I think so, yes. Ultimately it’s up to them what they want to do, but Gunn saying some super dumb-shit things on Twitter a while back when he was trying to be a taboo comedian shouldn’t damn him for all time. (The howling right-wingers who came for him, it bears mentioning, were acting in very bad faith. But Gunn did Tweet some gross things.)
For what it’s worth, though, the fact Disney has made regrettable films in the past doesn’t mean their standards can’t evolve. I sure as hell hope they wouldn’t make Song of the South these days, or employ someone who believed the racism in that film is acceptable.
3) Robert Downey Jr. is an excellent poster boy for someone with a bit of a questionable/troubled past who has undergone successful reform. If RDJ is arguably one of Disney’s biggest stars, is it not hypocritical for Disney to hold “tweets in jest” against James Gunn while continuing to parade RDJ around as one of their biggest stars? Especially given that Gunn admitted that the tweets were made in jest and has since apologized for them. You could also argue that other Disney voice actors, such as Robin Williams, Tim Allen, or Eddie Murphy have a history of offensive stand-up comedy and in some cases drug use prior to being employed by Disney (not that much different than anything Gunn said or did).
Those are kind of different things, but Disney is most certainly acting on an ad hoc basis in response to a contrived social media outcry. The difference was that there wasn’t a vocal group of people trying to get rid of RDJ, and certainly not one that would outweigh his bankability at the box office (whereas James Gunn wasn’t exactly a household name, despite being a successful director.) Money talks. Disney feared he might cause them more trouble than he was worth.
Companies are always going to be responsive to threats to their bottom line. You can say Disney is hypocritical for that, and they are, I guess, but if so I don’t know that you can banish that hypocrisy under capitalism. What it’s going to take is a cultural agreement on who qualifies to be forgiven, and cultural agreement feels a bit like it’s in short supply these days.

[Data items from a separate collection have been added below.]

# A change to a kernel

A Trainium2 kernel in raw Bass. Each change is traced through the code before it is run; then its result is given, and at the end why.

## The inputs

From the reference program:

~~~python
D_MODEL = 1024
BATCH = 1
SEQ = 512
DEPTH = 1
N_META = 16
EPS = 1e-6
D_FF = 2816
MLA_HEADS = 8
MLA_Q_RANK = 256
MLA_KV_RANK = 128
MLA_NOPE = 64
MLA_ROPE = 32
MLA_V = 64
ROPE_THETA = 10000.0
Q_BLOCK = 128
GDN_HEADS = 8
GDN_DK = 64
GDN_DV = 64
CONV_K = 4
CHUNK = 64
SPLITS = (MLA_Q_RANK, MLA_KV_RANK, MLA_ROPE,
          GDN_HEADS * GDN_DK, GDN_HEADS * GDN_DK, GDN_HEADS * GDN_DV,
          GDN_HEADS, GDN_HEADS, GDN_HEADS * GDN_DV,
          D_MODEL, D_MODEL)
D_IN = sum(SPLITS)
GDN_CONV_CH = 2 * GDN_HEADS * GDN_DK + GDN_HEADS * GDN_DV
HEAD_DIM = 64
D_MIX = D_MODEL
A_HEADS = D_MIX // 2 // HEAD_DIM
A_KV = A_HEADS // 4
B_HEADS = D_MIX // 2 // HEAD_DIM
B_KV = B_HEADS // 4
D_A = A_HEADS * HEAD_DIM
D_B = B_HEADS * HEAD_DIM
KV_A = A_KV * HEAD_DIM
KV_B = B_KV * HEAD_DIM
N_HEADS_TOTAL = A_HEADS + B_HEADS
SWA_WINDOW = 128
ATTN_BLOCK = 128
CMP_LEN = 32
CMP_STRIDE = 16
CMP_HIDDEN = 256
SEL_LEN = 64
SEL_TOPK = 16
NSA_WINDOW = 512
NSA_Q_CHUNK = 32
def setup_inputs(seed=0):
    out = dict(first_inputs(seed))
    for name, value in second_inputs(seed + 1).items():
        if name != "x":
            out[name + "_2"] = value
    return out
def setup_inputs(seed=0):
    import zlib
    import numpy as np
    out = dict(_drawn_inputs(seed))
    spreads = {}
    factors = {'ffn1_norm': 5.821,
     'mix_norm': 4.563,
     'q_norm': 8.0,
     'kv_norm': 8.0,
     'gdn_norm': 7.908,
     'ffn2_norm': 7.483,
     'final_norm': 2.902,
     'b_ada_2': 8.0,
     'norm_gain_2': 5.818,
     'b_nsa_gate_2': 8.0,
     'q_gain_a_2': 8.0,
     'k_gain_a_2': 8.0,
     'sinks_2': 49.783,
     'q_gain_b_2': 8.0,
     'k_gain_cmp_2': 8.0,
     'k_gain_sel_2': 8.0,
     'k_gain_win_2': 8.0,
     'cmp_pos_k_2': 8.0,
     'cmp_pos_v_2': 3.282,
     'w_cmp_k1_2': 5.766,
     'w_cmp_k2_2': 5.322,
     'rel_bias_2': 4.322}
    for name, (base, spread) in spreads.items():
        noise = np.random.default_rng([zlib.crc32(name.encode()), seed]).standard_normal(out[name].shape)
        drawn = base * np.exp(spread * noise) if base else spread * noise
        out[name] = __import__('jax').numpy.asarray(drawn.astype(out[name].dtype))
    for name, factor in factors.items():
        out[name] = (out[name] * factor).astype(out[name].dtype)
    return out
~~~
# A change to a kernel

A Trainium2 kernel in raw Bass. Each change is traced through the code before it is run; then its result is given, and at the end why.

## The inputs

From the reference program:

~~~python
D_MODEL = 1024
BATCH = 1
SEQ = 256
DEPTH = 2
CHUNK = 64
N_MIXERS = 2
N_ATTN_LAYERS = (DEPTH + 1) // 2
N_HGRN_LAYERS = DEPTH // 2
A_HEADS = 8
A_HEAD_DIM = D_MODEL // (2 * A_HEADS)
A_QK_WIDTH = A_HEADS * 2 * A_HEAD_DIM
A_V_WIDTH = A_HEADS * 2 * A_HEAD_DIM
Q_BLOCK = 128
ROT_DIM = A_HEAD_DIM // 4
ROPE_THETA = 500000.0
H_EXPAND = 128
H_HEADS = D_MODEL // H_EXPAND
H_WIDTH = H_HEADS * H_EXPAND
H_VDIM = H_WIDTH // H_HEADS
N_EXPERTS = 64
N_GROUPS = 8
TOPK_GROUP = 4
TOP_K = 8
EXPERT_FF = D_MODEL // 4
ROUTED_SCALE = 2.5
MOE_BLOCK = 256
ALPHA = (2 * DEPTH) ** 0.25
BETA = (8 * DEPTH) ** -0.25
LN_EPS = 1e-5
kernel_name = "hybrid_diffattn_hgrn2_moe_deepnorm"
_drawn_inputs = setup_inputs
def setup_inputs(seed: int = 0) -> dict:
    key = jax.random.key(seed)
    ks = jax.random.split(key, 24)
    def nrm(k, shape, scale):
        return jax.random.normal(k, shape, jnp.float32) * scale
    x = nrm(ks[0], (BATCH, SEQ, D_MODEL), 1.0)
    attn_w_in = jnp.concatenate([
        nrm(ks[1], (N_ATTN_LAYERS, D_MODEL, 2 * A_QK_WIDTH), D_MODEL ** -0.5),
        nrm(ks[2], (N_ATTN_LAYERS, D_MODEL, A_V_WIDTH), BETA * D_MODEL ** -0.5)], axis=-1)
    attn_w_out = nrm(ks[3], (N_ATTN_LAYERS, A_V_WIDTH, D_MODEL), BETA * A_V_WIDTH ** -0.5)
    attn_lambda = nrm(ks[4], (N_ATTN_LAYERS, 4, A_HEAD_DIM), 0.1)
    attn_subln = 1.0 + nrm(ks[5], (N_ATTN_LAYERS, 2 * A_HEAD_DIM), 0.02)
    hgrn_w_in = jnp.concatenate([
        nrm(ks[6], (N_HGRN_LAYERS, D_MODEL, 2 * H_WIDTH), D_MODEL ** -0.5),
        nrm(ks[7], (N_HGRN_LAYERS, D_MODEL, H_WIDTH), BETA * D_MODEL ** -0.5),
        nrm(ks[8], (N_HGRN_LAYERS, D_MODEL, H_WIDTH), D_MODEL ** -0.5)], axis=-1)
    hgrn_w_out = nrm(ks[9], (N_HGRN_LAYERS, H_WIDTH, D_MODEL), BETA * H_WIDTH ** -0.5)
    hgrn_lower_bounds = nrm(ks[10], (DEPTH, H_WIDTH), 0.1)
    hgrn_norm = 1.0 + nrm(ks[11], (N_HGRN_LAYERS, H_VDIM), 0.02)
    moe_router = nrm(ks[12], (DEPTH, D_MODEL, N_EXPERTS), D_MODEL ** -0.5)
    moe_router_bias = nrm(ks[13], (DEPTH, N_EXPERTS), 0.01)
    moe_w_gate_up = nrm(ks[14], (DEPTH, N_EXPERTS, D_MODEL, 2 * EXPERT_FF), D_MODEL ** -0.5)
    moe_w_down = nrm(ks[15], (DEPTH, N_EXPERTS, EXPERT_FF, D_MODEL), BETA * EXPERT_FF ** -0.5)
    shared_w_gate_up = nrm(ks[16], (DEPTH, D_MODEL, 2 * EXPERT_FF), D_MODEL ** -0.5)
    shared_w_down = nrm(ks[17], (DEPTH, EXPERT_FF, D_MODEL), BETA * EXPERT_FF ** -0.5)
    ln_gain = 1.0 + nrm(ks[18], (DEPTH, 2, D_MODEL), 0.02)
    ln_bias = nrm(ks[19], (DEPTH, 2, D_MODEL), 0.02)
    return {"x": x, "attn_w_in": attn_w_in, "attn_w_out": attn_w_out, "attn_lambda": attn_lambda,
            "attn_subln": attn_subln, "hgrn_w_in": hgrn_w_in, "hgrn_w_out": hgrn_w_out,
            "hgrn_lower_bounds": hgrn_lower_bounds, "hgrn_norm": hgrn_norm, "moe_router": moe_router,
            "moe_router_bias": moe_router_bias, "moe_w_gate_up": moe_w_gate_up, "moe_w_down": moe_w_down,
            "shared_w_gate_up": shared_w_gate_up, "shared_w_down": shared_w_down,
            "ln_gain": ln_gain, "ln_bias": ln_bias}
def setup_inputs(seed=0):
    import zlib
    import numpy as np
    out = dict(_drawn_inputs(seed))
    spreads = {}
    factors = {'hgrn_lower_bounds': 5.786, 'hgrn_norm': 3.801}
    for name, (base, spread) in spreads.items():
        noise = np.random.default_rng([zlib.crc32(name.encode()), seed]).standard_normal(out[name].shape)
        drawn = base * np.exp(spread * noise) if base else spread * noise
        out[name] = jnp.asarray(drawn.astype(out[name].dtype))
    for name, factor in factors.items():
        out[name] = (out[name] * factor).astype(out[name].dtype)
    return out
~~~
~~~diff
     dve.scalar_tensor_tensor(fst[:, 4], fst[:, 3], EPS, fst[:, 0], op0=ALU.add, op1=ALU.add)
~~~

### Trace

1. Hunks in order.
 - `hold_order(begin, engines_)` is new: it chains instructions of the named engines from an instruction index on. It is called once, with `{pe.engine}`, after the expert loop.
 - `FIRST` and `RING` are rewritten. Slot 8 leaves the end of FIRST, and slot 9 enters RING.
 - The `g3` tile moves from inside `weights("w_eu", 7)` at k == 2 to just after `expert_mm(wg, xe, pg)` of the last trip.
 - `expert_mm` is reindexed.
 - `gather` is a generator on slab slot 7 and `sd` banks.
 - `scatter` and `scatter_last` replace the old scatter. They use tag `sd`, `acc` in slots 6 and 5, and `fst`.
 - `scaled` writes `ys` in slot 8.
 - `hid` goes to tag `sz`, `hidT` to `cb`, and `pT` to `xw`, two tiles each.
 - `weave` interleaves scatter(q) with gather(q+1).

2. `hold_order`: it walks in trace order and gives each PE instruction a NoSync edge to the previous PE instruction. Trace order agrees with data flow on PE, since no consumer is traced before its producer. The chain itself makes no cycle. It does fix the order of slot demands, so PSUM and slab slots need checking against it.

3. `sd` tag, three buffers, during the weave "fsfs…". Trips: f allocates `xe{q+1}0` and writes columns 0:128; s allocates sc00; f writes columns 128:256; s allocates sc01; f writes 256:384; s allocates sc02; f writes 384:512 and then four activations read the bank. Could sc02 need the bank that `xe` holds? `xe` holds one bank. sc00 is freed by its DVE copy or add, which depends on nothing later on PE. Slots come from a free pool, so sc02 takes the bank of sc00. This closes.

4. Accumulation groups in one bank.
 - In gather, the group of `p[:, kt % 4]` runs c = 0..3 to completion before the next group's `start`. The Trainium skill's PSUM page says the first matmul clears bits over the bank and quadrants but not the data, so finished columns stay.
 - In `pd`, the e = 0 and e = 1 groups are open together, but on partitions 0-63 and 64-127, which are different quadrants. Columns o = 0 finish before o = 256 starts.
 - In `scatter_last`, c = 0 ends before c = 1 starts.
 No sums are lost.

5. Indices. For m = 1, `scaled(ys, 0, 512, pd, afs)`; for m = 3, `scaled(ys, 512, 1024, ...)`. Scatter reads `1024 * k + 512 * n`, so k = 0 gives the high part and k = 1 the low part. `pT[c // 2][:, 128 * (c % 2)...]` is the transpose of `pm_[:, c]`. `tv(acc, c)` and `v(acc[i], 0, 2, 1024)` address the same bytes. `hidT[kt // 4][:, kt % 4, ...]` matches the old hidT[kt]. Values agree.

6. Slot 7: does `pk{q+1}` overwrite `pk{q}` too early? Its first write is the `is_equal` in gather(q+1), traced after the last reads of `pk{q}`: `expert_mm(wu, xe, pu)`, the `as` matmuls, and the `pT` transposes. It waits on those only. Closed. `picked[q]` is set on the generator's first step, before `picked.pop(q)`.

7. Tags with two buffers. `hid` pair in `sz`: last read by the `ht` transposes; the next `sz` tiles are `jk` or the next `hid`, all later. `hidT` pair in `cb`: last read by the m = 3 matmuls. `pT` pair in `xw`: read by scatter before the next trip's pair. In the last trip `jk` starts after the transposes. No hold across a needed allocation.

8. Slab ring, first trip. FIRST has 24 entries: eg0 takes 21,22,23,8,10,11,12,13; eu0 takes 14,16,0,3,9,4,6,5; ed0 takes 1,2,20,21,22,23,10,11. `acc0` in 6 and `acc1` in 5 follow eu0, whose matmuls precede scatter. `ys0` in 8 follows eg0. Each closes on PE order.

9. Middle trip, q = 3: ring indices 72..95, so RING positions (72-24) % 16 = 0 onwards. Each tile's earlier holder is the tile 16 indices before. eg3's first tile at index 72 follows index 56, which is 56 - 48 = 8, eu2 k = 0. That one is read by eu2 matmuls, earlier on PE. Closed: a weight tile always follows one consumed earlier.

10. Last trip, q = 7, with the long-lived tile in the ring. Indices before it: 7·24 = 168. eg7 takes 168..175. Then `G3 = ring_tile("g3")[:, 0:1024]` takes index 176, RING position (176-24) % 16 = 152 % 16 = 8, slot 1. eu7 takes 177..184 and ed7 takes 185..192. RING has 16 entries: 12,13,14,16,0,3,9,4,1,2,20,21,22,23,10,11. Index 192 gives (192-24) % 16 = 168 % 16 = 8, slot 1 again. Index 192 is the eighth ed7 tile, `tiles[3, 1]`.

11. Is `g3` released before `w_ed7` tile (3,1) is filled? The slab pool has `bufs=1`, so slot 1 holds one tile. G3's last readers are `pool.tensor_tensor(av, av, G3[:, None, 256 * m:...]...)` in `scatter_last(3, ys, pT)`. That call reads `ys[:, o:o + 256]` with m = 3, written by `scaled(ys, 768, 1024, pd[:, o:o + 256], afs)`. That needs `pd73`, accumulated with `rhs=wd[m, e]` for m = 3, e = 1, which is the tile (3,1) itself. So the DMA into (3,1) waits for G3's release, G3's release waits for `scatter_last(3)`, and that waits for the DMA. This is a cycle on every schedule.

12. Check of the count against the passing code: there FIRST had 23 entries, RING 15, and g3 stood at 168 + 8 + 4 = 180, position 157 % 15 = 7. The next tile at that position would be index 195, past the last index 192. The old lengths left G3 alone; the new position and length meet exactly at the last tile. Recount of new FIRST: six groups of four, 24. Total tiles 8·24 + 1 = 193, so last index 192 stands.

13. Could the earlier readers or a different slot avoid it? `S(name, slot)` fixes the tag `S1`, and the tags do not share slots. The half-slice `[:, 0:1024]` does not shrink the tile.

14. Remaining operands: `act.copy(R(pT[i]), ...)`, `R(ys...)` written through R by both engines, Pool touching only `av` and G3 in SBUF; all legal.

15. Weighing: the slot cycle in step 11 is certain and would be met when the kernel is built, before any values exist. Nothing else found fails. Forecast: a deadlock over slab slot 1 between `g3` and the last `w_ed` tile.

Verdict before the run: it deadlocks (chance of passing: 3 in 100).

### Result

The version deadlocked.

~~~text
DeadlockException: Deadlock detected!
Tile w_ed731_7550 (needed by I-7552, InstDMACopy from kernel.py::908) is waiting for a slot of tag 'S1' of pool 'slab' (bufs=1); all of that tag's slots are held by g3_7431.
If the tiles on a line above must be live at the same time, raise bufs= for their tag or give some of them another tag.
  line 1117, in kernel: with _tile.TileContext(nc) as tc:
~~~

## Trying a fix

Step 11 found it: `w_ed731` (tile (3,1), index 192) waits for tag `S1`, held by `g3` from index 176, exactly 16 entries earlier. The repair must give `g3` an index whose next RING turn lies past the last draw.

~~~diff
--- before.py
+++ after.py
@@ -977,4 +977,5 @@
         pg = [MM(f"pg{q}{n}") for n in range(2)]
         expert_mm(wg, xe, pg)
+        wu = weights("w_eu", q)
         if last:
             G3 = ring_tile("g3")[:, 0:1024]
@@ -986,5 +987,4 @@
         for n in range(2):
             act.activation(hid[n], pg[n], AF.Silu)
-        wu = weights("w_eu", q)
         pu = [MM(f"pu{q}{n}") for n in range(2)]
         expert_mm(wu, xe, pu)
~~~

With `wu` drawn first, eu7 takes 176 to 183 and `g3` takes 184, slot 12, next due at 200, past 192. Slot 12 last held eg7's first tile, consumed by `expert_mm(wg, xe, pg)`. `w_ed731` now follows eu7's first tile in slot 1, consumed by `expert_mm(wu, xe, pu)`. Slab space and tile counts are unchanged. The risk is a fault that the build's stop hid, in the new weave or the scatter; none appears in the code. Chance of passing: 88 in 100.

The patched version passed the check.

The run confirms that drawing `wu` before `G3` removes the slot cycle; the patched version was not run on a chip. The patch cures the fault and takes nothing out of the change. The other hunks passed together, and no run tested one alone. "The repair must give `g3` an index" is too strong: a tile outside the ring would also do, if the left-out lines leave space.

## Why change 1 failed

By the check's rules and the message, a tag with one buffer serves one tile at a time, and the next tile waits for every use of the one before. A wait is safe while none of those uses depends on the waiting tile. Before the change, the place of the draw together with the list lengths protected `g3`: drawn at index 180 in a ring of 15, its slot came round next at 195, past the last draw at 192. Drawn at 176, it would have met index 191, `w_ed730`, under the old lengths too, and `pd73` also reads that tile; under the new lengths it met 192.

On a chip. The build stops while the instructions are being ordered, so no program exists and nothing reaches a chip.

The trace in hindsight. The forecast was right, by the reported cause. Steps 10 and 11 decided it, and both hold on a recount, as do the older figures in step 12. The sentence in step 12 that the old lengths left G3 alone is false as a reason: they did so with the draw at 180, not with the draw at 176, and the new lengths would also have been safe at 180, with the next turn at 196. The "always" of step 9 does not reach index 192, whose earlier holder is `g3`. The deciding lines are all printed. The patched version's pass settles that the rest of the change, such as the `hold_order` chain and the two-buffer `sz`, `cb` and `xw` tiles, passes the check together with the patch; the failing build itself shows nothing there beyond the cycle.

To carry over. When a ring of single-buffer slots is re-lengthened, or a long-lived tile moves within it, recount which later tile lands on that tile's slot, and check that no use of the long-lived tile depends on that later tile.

4) Do you feel that society has become over-sensitized to issues that arise on social media and that companies hit the panic button to avoid any sort of controversial issues that arise over social media?
Yes. But.
Some of the social media reaction to stuff is people who didn’t get a voice getting one. As much as we might roll our eyes at some things, the fact is we’re also evolving in terms of whose feelings get walked on and whose get prioritized. That’s part of social progress. It’s the next step in the same process that has made it unthinkable a major studio would release a movie like Song of the South in 2018. You can get annoyed at particular things, maybe, but we probably have to think long and hard about which things we consider worthwhile. Sometimes we gotta evolve with the times.
How far do you think the Leafs will go this year?—munniec
This is weird because I think their biggest threat is Tampa Bay, who they’ll likely face in the second round, at latest. I’m more scared of Round 2 than Round 3 if it comes to that.
I’ll say I think they win one playoff round, but anything can happen.
With the big Suspiria remake coming up, how would you cast the Leafs’ Big Three as the Three Mothers? My attempt:
Nylander —> Mater Lachrymarum, the Mother of Tears (enemies left hopelessly sobbing at how beautiful he is)
Marner —> Mater Suspiriorum, the Mother of Sighs (whoosh of air as Marner dances past opponents)
Matthews —> Mater Tenebrarum, the Mother of Darkness (opposing team loses all hope, succumbs to despair when they see Auston take the ice)
Follow-up: Do you expect the new Suspiria to fall closer to “turgidly awful”, or “deliriously brilliant”?—Zone Entry
I had to look up what this was (a supernatural horror thriller film) and from my rapid Wikipedia scan of the material, I am unable to top your descriptions. As a rule, I think remakes of cult classics are usually doomed. “There is a fine line between the ridiculous and the sublime”; when a piece of art really nails a weird and crazy idea, it’s often pretty close to not working. Getting a bigger budget usually entails messing up the mixture.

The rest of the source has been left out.